Since pricing its latest public offering at $5.50 two weeks ago, shares of Synergy Pharmaceuticals (SGYP) have failed to hold that print and are trading under $5.00 as of Monday morning. Nevertheless, existing clinical data for Synergy’s lead candidate plecanatide suggest that the drug will be competitive with Ironwood’s (IRWD) Linzess (linaclotide), a fellow guanylate cyclase-C agonist indicated for the treatment of irritable bowel syndrome with constipation (IBS-C) and chronic idiopathic constipation (CIC). Synergy is pursuing the same two indications, and plecanatide has already demonstrated similar efficacy with improved tolerability (fewer patients reported diarrhea as an adverse event). And although plecanatide is likely two years from hitting the market, IRWD’s valuation suggests that plecanatide, if trials continue to demonstrate its clinical benefit — especially over Linzess — is severely undervalued. Most investors point to the IRWD/SGYP disparity as reason to own the stock, and it’s true that the difference is compelling. With Linzess as its only product, IRWD carries a market capitalization of $1.9B; SGYP’s $363M valuation looks paltry in comparison, especially considering that IRWD only recognizes 50% of Linzess’ sales (partner Forest Labs (FRX) splits revenues). The market, then, values Linzess at close to $4B.

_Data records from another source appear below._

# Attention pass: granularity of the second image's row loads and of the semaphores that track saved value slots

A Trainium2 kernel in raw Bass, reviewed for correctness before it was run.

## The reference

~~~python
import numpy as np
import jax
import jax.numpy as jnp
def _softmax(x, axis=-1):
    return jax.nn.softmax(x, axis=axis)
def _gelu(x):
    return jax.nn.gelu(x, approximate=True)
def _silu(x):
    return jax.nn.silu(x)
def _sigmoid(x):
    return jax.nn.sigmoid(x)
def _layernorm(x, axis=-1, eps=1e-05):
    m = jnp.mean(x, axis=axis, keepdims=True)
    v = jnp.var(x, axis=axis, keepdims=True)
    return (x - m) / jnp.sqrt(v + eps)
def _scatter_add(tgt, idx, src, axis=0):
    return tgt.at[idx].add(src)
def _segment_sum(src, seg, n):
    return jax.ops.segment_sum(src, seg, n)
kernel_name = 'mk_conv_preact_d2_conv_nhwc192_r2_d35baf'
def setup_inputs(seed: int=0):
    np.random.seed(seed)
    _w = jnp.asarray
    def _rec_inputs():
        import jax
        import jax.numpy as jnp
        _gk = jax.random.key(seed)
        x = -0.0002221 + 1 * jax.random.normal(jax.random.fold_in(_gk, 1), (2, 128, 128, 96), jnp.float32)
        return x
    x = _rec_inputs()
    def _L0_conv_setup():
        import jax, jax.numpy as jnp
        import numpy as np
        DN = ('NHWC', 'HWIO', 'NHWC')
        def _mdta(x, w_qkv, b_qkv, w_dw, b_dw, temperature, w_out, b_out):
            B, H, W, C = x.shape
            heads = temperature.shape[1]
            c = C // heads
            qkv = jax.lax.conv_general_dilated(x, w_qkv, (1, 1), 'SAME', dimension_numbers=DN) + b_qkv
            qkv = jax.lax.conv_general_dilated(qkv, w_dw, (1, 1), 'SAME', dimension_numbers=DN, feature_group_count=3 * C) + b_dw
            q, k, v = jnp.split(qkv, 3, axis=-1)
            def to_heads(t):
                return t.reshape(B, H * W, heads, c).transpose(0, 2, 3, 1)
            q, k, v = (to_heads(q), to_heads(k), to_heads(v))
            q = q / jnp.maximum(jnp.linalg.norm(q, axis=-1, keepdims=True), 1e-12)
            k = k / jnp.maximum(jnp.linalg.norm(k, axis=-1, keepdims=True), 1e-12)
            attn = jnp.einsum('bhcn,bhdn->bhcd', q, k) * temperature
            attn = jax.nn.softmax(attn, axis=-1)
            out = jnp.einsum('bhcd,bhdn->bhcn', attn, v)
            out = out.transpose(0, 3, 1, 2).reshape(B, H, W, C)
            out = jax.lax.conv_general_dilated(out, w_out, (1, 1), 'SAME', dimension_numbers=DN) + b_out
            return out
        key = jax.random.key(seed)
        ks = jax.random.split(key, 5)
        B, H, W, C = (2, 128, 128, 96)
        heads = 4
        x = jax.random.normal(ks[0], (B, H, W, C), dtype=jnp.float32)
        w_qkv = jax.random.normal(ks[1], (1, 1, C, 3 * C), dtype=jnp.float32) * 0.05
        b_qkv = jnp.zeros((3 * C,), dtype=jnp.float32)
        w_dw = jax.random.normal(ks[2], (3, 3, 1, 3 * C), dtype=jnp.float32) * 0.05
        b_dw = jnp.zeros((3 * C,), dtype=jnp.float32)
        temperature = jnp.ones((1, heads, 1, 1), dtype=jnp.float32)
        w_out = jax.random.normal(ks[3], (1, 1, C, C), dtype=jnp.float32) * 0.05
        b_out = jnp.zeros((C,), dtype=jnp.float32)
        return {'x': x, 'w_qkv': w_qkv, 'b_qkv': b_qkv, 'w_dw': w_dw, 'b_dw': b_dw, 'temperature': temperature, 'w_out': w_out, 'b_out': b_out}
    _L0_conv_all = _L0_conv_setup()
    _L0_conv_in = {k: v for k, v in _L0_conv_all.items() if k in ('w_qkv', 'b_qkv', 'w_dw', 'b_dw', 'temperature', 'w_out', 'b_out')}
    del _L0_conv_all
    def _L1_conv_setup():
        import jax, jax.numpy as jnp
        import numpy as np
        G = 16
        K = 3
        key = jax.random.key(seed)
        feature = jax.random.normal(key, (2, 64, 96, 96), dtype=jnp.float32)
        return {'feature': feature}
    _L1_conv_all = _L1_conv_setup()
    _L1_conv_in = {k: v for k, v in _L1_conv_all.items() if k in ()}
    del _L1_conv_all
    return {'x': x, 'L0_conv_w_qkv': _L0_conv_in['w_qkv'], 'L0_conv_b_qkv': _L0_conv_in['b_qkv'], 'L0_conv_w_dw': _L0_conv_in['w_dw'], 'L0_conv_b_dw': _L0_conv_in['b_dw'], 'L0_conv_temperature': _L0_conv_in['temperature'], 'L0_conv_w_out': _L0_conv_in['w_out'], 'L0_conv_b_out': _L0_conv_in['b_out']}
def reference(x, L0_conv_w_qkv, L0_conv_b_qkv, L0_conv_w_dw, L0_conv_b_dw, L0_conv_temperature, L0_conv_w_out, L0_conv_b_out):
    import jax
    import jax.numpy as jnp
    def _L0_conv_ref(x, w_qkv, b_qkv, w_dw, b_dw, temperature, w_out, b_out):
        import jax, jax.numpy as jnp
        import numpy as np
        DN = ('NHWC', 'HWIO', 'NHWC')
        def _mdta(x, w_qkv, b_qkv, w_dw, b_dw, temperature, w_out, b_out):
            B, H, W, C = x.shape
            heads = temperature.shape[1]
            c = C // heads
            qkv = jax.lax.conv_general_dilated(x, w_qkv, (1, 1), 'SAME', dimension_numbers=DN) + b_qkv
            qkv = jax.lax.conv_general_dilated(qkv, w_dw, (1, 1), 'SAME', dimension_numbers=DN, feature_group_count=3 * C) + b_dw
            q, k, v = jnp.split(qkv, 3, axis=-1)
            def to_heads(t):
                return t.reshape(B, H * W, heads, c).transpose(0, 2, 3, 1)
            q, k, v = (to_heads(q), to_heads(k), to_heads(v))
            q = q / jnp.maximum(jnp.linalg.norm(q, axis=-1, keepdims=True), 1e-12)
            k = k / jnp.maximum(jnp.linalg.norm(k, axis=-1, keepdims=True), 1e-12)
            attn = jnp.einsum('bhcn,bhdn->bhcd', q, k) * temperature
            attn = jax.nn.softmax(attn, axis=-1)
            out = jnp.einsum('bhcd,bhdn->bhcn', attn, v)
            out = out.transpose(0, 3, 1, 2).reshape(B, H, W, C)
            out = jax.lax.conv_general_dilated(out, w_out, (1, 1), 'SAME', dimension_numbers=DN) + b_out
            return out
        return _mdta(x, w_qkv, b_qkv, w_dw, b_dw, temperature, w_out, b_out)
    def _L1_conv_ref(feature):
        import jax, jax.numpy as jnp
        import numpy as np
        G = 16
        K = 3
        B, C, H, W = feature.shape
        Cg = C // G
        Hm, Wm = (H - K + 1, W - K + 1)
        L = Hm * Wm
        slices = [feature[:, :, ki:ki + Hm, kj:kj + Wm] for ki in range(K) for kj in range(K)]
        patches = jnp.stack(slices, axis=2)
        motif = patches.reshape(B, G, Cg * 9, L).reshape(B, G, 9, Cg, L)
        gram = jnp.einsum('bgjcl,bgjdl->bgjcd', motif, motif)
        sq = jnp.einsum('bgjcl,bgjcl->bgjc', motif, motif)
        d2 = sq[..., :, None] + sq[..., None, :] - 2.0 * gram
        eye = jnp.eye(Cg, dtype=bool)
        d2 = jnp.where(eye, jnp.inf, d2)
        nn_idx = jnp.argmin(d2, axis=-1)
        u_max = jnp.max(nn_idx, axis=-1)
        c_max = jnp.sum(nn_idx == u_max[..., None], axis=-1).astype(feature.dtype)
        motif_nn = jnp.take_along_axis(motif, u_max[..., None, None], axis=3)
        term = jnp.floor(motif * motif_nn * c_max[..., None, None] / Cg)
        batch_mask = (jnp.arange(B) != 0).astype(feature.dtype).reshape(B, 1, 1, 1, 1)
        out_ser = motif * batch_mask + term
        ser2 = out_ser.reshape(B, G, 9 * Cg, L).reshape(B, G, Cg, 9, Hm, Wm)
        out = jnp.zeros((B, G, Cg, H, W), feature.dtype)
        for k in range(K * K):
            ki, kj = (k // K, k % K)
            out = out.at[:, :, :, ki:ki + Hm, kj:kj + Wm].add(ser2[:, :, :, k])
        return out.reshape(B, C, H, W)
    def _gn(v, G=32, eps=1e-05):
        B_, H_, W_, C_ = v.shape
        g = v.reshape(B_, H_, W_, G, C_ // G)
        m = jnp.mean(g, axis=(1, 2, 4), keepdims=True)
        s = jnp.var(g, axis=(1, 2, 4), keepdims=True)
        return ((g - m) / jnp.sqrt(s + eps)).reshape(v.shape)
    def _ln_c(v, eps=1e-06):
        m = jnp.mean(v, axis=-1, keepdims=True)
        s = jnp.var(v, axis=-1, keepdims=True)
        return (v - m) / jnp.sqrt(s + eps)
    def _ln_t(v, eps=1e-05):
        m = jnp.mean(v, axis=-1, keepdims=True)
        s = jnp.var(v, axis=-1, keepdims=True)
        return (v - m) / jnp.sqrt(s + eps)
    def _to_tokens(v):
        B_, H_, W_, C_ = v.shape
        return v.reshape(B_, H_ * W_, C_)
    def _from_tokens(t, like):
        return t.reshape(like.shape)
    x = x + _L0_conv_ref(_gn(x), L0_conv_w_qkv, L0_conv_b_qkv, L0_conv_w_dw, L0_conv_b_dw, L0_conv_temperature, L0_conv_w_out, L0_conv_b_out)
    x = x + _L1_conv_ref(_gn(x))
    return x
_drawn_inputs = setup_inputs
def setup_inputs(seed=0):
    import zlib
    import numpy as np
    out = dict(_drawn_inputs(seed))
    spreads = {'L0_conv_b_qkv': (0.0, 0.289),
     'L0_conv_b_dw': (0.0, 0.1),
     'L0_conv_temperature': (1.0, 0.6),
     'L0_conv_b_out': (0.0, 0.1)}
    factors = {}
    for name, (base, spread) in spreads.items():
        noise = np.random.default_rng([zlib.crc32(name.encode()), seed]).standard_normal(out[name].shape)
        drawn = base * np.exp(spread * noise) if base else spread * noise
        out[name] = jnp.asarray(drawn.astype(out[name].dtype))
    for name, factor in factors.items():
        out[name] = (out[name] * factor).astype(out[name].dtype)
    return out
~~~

This isn’t new information to those following the story, but we believe that SGYP around $5.00 is a good place to be initiating and/or adding to a long-term position. The company has no major catalysts during the rest of this year, but will report the results of its Phase IIb IBS-C trial (NCT01722318) early in 2014. Synergy has an end-of-Phase-II meeting with the FDA in June, which should provide a clear path forward for plecanatide development. In addition, the company will present the full data set from plecanatide’s Phase IIb/III at the Digestive Disease Week conference on May 21 (see the abstract). Neither of these are major events for SGYP, but some investors continue to believe that the FDA will allow Synergy to file for approval in CIC based on existing data alone (Phase IIb/III) and the drug’s similarities to Linzess; we see this as unlikely. Linzess went through two Phase III trials for IBS-C and CIC each, suggesting that the FDA will want to see at least one more late-stage trial (possibly two) in CIC, depending on whether they accept the completed Phase IIb/III as registrational or not. There’s also the chance that Synergy will partner plecanatide in the near-term, which it will need to do at some point, but we think those odds improve following the Phase IIb IBS-C data in 1Q14.
The company has effectively shored up the balance sheet for the time being, but Synergy will need to run one more financing to fund plecanatide’s final pivotal trials and get the drug onto the market. We don’t expect a raise until 2014, most likely after the Phase IIb IBS-C data early next year, but investors should be prepared for further dilution in the long-haul.
SGYP is oversold based on its 14D MFI/RSI, and while traders were expecting the 200D MA to offer support last week, the stock broke below and has yet to show signs of a reversal.Note that on the weekly, SGYP’s 50MA lies at $4.95. Despite a lack of catalysts through the rest of 2013, we see SGYP’s recent weakness is a long-term buying opportunity, and investors can look for an opportunistic entrance point in the high $4’s. Cantor Fitzgerald pinned a $1.6B peak sales estimate on plecanatide just before the offering announcement, and although we take analyst numbers with a grain of salt, the IRWD comparison alone is enough to indicate the kind of upside that Synergy may produce in the long-term.
In connection with sGYP, PropThink has taken a long position.